■ WHAT YOU HAVE TO DO:
Going down the data below, set down exactly the line with "become two VectorE" and each line after it through the line with "the emission model."; no other lines.

[Data records]
━━━
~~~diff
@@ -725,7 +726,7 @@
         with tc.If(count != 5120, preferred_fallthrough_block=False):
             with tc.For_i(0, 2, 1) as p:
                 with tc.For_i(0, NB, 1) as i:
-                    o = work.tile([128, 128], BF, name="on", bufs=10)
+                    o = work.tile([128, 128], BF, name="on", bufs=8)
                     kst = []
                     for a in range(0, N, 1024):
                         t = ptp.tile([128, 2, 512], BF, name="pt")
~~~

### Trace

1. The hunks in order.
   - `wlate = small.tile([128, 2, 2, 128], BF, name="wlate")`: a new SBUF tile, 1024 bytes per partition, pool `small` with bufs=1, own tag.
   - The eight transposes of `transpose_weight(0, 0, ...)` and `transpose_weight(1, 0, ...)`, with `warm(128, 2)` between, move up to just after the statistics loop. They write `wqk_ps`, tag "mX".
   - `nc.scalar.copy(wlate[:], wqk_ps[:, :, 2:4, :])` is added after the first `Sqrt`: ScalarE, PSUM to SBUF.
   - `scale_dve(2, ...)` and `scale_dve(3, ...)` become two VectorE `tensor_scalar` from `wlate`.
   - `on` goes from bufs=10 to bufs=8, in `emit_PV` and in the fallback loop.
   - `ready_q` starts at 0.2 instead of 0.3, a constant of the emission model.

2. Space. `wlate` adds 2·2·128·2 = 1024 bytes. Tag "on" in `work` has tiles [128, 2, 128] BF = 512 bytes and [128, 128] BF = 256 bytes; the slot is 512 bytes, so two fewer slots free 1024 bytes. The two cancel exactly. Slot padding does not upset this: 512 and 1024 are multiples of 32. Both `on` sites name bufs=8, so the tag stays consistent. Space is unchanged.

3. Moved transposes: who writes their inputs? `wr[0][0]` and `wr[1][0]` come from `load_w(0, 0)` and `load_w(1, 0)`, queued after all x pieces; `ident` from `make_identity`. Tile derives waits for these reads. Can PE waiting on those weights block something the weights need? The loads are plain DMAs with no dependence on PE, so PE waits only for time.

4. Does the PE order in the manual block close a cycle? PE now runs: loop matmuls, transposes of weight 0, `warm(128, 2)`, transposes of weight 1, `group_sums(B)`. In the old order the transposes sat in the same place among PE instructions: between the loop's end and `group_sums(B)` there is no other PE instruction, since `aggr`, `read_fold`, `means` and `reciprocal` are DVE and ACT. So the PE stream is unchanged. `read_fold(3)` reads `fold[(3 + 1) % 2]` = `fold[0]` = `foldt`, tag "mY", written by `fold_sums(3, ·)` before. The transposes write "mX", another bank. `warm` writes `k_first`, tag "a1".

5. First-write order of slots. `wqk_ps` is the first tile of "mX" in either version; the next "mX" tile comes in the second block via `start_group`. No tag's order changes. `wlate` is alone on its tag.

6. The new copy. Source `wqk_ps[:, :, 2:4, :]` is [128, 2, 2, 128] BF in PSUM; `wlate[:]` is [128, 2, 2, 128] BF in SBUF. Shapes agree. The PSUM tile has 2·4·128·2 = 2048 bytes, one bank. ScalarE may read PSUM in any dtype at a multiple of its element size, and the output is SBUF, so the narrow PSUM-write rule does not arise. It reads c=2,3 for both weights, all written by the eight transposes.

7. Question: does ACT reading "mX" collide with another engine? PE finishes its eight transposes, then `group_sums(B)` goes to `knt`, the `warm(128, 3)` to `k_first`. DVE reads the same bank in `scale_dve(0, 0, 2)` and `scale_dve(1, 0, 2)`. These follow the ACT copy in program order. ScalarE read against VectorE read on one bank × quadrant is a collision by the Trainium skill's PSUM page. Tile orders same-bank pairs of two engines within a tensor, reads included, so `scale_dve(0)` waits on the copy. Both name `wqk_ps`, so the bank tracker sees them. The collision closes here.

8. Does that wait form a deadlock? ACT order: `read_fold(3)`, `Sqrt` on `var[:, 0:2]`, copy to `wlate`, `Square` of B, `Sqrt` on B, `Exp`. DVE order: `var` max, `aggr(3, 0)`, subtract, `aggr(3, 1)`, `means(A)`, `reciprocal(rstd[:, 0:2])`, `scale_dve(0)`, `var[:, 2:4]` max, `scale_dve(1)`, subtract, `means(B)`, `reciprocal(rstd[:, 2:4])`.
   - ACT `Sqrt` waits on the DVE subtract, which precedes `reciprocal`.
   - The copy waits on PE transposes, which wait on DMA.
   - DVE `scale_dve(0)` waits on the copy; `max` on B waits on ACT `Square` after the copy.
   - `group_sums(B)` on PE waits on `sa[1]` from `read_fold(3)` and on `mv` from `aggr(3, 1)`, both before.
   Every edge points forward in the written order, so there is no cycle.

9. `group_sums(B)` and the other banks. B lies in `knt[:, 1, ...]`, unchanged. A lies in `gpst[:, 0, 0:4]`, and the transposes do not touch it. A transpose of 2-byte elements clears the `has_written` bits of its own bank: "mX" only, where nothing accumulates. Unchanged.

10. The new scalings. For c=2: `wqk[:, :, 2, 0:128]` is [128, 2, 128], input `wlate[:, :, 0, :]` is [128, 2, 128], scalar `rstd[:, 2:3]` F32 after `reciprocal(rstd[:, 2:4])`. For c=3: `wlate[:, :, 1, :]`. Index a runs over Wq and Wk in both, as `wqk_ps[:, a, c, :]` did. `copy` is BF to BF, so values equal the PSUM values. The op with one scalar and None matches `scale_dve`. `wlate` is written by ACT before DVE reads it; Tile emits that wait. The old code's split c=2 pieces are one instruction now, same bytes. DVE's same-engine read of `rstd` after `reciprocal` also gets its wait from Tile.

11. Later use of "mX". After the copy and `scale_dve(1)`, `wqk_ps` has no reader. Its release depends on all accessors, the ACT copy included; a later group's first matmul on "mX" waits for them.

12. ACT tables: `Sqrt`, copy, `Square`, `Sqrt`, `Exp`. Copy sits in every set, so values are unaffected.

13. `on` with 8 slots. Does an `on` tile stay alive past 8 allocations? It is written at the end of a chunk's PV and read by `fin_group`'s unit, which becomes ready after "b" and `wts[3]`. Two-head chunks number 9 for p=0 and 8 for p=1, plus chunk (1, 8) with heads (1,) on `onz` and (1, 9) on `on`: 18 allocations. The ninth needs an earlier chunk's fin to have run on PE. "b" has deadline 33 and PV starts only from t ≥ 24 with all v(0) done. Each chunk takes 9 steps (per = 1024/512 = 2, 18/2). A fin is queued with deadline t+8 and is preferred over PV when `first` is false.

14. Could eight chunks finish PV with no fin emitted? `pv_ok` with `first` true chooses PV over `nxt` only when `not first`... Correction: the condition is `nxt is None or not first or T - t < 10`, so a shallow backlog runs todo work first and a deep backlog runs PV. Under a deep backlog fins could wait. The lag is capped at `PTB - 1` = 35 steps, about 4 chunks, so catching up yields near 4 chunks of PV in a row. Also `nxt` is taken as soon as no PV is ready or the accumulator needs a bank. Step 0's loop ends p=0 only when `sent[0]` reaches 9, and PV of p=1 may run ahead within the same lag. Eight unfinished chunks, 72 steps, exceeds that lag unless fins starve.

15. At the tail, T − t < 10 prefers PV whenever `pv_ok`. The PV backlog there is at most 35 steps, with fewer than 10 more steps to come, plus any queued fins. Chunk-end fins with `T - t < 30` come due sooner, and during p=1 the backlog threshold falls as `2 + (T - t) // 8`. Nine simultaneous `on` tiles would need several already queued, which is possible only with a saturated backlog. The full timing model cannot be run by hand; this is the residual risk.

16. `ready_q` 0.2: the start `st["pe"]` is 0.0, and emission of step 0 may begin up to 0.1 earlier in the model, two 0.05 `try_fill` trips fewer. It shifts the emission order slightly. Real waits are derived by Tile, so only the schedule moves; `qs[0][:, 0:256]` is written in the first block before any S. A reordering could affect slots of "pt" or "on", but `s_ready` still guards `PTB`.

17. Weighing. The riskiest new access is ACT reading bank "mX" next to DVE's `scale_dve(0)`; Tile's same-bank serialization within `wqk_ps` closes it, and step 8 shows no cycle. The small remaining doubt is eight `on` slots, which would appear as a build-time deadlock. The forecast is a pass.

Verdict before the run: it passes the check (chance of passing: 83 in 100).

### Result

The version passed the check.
━━━
■ SOLVED EXERCISE:
   - `scale_dve(2, ...)` and `scale_dve(3, ...)` become two VectorE `tensor_scalar` from `wlate`.
   - `on` goes from bufs=10 to bufs=8, in `emit_PV` and in the fallback loop.
   - `ready_q` starts at 0.2 instead of 0.3, a constant of the emission model.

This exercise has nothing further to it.